*What is needed*
Search the material for the word "timing" and report each line where it turns up.

((

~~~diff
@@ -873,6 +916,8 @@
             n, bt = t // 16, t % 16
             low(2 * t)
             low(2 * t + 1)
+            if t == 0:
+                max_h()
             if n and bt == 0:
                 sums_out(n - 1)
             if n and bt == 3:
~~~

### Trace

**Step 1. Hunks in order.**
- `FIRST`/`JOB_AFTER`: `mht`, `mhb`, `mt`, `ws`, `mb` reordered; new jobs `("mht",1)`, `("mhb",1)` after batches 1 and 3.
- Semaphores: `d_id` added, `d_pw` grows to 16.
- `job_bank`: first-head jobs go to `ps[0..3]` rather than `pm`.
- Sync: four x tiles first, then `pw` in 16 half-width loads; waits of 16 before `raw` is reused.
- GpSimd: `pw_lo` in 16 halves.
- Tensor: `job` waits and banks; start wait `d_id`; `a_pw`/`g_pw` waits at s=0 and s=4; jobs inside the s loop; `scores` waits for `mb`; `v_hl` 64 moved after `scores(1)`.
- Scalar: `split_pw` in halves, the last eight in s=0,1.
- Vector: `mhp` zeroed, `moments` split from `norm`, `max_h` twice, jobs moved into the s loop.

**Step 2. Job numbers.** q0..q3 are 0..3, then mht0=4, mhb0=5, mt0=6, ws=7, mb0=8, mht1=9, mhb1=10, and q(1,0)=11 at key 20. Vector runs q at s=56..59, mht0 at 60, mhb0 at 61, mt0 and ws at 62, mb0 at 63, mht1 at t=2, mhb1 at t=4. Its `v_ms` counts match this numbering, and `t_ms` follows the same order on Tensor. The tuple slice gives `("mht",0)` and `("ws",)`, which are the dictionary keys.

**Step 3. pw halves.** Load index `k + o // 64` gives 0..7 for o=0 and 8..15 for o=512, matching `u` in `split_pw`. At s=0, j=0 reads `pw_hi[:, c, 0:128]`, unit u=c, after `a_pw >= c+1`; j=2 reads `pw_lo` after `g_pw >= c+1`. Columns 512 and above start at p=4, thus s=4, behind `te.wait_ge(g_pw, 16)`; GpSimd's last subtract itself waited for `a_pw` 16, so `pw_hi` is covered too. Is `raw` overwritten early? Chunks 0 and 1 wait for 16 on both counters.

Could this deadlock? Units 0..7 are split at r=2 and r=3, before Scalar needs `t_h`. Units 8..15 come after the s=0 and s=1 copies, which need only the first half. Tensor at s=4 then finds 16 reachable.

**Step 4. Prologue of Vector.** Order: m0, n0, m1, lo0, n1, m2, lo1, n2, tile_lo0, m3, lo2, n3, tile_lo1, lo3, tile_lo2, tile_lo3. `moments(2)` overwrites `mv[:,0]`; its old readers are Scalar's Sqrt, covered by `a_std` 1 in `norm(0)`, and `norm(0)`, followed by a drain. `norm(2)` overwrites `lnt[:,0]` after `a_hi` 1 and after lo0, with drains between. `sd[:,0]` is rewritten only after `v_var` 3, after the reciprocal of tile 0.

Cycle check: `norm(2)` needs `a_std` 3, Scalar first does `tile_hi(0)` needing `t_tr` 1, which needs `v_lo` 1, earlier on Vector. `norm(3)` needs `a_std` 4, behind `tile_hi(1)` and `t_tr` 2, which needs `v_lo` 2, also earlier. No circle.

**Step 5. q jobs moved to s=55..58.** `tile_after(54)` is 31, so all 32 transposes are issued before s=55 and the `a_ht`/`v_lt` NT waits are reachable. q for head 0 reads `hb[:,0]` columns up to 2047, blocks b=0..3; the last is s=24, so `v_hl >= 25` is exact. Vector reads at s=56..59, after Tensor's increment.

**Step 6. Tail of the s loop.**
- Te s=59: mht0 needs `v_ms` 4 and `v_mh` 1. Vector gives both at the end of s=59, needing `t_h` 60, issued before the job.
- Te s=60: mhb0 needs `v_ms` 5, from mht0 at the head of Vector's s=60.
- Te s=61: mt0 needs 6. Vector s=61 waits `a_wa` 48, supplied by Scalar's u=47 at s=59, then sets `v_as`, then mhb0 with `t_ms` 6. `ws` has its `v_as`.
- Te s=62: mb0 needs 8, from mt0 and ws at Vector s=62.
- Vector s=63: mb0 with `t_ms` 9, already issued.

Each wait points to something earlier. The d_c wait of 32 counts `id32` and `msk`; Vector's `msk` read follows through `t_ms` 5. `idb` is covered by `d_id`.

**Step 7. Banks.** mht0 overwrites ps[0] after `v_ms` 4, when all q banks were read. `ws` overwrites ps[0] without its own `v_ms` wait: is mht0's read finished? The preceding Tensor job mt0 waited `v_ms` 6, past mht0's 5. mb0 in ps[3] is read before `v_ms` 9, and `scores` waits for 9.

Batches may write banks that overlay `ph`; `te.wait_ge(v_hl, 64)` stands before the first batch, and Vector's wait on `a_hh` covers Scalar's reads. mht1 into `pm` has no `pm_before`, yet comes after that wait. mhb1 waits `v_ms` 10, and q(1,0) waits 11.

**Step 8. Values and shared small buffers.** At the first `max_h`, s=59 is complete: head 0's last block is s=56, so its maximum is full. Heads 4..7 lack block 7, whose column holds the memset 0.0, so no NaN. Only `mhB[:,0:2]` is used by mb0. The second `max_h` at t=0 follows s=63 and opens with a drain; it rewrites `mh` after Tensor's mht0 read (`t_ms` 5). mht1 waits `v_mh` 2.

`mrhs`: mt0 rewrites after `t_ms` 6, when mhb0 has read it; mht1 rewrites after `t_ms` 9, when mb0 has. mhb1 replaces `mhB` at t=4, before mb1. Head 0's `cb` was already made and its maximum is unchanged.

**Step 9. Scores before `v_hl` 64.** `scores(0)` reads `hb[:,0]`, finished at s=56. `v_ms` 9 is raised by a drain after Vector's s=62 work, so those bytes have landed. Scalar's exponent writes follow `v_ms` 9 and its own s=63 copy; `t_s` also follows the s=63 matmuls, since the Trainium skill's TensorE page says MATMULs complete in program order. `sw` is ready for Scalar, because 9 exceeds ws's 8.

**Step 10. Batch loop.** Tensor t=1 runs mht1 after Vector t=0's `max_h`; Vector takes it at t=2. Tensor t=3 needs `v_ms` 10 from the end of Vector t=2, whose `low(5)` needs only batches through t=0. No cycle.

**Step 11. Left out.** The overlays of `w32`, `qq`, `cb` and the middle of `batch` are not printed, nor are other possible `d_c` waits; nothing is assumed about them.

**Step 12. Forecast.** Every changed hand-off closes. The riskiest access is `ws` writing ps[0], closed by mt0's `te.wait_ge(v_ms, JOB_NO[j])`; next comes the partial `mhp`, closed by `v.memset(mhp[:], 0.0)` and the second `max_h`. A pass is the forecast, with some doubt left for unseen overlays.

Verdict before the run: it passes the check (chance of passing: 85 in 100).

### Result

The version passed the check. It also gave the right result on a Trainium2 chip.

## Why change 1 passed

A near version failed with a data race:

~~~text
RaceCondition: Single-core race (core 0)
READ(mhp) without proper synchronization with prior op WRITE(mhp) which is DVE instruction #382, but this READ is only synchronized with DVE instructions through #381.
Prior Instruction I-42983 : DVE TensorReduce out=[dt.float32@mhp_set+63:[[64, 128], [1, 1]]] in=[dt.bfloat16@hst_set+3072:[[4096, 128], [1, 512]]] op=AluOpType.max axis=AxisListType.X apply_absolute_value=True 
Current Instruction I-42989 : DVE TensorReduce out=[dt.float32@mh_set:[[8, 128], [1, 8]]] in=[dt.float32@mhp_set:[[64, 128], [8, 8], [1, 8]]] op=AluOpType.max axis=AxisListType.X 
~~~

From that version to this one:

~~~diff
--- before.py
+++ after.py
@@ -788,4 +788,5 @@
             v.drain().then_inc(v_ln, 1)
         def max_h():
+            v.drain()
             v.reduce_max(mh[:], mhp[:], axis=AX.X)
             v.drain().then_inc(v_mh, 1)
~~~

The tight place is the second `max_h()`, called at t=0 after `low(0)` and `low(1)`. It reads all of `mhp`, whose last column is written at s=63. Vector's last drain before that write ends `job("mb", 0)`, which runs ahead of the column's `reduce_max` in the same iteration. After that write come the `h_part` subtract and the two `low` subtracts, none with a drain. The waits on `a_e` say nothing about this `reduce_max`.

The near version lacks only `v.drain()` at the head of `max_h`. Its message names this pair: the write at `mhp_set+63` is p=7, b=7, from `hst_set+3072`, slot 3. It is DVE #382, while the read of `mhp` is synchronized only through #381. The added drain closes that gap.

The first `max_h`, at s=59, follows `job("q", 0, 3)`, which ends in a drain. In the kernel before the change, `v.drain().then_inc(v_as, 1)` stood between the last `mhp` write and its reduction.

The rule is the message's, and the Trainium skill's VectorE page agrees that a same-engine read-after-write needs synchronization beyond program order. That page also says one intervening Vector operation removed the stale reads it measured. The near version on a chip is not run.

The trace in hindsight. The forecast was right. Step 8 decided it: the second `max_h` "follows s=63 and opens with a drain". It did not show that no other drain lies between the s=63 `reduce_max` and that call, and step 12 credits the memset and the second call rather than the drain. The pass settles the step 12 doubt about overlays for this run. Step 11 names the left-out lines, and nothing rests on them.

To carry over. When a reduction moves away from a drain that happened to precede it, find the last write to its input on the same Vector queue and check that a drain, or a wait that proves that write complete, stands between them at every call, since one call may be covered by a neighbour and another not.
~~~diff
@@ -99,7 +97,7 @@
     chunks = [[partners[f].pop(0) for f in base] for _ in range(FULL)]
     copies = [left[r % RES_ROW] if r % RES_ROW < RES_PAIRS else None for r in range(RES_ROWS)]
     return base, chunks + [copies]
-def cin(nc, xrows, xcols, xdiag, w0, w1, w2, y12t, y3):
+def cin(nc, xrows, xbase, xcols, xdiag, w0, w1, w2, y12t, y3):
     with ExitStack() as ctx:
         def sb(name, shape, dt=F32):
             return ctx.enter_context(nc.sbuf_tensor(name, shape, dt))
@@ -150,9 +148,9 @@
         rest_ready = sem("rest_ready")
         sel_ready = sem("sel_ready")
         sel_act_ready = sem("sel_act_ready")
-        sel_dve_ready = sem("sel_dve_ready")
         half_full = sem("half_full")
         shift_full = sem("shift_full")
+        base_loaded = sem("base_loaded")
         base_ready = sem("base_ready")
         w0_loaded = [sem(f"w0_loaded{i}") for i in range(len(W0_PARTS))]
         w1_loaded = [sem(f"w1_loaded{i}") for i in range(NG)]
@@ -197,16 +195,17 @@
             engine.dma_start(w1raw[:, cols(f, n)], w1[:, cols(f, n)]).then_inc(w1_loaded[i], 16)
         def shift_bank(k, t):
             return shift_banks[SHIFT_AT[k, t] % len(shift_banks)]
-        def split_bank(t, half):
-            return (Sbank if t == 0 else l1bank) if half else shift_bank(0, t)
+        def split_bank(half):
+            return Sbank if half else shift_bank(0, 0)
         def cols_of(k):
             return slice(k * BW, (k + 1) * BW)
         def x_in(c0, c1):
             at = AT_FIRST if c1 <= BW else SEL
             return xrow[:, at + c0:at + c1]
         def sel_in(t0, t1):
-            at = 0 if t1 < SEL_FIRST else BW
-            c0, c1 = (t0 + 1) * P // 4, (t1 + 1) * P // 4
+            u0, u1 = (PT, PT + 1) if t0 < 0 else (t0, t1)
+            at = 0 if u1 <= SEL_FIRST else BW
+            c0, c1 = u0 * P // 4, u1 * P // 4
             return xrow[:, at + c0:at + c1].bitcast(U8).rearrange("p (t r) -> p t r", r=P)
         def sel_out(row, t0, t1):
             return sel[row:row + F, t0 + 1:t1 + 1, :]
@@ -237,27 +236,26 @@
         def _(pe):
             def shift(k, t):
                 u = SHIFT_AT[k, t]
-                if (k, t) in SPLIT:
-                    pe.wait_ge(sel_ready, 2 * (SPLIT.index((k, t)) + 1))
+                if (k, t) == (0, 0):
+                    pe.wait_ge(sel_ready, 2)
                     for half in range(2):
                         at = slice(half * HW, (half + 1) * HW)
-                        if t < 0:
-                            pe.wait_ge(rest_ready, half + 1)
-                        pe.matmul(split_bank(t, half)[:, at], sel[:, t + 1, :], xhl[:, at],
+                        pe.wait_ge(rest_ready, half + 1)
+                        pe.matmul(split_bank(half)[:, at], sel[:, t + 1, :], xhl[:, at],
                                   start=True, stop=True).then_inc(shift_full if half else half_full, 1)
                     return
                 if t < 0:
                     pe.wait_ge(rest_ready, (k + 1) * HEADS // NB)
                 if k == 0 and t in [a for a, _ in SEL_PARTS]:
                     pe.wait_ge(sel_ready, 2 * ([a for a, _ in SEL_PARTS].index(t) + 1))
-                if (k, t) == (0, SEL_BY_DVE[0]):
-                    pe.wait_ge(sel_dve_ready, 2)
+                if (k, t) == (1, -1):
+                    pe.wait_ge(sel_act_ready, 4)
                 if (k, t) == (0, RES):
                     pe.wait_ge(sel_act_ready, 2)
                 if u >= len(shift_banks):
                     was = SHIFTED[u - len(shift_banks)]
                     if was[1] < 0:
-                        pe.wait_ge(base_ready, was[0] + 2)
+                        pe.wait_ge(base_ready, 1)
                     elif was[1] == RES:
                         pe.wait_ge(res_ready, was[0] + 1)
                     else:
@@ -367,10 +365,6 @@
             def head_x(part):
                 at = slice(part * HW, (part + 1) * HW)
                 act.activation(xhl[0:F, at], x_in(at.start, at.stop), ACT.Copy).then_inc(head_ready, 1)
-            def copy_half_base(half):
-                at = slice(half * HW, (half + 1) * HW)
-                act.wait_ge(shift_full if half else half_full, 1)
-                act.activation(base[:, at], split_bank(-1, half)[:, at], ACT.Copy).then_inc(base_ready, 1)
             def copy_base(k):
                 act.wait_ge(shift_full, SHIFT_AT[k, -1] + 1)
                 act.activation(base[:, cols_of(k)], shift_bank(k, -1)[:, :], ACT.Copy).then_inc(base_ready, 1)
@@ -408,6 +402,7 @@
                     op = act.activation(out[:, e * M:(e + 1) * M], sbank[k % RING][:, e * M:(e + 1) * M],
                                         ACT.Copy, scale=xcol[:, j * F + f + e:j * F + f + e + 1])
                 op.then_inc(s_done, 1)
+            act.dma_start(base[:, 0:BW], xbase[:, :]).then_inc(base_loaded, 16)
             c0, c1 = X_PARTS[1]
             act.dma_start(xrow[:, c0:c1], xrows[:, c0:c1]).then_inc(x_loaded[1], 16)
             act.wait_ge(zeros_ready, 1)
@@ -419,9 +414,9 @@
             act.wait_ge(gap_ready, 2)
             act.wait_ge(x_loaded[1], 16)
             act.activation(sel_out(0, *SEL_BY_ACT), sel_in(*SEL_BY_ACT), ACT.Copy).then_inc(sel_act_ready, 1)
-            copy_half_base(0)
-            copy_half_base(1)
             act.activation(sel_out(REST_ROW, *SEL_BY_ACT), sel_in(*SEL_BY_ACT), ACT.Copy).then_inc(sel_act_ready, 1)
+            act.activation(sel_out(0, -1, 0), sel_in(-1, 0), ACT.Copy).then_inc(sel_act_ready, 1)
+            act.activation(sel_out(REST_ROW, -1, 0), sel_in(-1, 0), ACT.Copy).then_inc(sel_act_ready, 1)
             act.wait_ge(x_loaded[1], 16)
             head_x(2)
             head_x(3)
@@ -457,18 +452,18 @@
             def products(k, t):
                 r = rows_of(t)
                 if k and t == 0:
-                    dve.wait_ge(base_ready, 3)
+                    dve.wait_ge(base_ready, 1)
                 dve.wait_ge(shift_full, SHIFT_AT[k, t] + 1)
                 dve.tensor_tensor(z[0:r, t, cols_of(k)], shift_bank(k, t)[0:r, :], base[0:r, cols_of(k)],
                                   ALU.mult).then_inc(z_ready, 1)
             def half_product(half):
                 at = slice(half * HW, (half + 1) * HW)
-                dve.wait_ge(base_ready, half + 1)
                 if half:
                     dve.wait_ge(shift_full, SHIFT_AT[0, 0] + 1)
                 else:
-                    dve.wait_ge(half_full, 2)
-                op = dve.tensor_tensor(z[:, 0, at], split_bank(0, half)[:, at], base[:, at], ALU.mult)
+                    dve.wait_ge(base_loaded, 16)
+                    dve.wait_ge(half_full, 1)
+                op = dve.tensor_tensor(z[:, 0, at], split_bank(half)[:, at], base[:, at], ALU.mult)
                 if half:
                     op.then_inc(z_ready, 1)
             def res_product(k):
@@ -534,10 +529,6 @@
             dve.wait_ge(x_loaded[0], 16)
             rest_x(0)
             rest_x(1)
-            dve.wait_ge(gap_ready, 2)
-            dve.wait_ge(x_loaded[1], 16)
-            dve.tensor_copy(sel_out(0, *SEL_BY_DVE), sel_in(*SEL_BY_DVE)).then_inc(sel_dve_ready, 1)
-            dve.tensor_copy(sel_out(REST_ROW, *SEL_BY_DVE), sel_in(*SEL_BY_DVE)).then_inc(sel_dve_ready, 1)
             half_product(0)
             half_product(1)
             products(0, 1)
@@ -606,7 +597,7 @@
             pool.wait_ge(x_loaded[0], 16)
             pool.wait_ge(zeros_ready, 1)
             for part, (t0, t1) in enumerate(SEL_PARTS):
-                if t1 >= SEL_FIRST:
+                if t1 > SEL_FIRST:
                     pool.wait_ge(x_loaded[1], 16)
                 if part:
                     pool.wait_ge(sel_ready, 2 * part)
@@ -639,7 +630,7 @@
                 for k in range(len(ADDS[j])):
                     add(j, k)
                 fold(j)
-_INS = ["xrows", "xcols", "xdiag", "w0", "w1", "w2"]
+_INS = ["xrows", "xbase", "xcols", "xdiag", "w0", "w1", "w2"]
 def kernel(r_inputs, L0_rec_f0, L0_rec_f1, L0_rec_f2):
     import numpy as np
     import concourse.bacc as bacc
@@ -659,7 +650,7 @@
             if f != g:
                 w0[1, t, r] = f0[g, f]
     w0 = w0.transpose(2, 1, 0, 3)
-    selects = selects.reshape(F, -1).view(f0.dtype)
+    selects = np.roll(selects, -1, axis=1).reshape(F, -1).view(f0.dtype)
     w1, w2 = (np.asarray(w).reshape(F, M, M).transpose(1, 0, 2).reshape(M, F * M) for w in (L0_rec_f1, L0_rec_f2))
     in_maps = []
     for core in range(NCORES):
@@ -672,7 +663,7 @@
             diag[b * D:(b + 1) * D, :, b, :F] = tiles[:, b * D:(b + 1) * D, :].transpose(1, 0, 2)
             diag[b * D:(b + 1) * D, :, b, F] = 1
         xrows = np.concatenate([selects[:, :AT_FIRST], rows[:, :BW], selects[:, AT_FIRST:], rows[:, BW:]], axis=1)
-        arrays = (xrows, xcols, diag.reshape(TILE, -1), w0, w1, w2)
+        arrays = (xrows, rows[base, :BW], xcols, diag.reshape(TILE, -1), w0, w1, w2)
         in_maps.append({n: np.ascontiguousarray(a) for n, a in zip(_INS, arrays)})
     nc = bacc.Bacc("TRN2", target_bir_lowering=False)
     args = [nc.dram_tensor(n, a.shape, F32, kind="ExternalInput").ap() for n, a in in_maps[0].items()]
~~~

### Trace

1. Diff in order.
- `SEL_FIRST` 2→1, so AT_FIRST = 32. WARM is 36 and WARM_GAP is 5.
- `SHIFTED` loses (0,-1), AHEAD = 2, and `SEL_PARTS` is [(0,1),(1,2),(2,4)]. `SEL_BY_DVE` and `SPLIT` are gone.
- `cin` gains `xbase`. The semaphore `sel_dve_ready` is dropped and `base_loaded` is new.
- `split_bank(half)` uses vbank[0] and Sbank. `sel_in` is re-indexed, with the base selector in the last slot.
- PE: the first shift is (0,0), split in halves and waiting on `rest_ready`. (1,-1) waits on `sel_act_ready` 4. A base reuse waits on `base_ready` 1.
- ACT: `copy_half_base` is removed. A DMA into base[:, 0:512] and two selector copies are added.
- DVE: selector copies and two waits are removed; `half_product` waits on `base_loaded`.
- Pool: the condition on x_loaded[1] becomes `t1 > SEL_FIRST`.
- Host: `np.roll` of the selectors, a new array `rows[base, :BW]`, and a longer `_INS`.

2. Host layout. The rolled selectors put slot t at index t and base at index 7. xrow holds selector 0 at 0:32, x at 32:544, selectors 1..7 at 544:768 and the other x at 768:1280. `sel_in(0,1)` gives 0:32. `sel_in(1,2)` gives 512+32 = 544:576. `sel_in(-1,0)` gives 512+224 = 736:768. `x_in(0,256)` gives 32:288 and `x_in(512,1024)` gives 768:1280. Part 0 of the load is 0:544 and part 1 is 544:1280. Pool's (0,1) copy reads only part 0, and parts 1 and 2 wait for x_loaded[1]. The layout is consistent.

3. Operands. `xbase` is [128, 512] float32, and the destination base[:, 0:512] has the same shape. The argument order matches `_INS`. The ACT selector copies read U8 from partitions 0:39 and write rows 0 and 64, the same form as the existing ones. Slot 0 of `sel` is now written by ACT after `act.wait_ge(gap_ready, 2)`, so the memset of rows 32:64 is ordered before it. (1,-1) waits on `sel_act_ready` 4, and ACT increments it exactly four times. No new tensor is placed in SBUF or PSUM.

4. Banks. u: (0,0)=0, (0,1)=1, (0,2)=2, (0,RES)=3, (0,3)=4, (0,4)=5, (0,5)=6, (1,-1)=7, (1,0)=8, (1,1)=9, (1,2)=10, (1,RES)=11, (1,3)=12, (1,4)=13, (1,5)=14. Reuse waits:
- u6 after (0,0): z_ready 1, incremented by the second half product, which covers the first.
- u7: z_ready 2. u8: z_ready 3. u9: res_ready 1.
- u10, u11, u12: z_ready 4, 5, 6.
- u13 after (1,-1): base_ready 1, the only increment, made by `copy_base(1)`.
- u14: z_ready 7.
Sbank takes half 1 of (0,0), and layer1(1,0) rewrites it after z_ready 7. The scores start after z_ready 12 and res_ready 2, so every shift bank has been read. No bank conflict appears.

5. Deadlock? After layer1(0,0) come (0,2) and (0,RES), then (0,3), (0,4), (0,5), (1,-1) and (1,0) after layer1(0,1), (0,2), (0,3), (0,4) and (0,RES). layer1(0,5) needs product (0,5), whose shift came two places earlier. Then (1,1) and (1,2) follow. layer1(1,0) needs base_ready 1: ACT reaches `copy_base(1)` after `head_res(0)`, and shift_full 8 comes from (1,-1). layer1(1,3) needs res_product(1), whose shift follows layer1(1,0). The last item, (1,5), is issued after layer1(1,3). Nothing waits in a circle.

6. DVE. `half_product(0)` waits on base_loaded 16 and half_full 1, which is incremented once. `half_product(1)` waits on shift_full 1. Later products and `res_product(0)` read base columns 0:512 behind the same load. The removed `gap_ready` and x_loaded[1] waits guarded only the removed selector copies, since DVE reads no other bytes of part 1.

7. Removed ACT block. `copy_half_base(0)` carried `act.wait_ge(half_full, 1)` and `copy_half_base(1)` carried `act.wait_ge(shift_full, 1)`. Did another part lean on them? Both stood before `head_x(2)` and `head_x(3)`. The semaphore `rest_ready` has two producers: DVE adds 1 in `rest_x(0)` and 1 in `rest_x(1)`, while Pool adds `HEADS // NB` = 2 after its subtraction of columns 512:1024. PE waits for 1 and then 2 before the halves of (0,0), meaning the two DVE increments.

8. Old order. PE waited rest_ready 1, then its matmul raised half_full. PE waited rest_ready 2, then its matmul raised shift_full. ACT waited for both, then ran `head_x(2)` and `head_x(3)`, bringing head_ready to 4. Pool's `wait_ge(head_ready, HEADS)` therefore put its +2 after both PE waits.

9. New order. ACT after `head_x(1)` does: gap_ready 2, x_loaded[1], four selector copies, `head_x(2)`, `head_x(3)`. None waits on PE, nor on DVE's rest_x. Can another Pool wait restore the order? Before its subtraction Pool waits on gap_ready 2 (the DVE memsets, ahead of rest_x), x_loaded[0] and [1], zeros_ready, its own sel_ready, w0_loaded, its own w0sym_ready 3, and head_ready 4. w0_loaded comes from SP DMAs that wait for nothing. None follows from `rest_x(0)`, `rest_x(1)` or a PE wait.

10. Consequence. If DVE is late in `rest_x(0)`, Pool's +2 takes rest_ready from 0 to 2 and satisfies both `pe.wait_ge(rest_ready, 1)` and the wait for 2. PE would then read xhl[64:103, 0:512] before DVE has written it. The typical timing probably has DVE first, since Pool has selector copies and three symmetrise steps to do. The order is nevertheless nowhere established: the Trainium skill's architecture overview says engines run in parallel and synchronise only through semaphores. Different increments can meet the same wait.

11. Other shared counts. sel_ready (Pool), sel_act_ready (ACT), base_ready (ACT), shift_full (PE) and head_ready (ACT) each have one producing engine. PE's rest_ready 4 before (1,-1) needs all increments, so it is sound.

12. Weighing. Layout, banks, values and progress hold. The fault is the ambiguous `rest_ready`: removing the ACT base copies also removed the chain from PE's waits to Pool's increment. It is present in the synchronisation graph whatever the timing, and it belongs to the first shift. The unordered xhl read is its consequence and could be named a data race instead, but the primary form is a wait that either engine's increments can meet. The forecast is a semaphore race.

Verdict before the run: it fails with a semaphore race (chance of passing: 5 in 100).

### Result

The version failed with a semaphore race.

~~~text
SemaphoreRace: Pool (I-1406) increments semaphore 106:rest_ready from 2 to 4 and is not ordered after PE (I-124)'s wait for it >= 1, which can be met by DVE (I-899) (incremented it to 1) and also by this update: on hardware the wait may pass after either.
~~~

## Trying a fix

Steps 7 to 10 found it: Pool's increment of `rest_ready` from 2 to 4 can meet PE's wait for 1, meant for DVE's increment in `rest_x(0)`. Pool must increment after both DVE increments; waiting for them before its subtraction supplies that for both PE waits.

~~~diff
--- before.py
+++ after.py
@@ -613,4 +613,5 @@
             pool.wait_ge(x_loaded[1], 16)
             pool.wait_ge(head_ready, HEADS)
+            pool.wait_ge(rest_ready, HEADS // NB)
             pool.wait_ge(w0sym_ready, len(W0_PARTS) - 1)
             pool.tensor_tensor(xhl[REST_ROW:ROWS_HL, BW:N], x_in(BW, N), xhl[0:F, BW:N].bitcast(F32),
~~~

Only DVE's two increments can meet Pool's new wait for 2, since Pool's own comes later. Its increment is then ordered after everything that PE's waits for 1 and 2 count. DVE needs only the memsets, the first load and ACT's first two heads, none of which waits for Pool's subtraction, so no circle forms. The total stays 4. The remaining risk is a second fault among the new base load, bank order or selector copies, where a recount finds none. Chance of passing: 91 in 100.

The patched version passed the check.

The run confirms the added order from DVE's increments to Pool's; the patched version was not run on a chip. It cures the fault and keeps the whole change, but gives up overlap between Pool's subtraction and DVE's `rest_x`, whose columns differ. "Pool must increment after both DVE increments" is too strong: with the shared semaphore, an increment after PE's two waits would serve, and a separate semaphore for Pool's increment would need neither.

))

*Result of this task*
10. Consequence. If DVE is late in `rest_x(0)`, Pool's +2 takes rest_ready from 0 to 2 and satisfies both `pe.wait_ge(rest_ready, 1)` and the wait for 2. PE would then read xhl[64:103, 0:512] before DVE has written it. The typical timing probably has DVE first, since Pool has selector copies and three symmetrise steps to do. The order is nevertheless nowhere established: the Trainium skill's architecture overview says engines run in parallel and synchronise only through semaphores. Different increments can meet the same wait.
12. Weighing. Layout, banks, values and progress hold. The fault is the ambiguous `rest_ready`: removing the ACT base copies also removed the chain from PE's waits to Pool's increment. It is present in the synchronisation graph whatever the timing, and it belongs to the first shift. The unordered xhl read is its consequence and could be named a data race instead, but the primary form is a wait that either engine's increments can meet. The forecast is a semaphore race.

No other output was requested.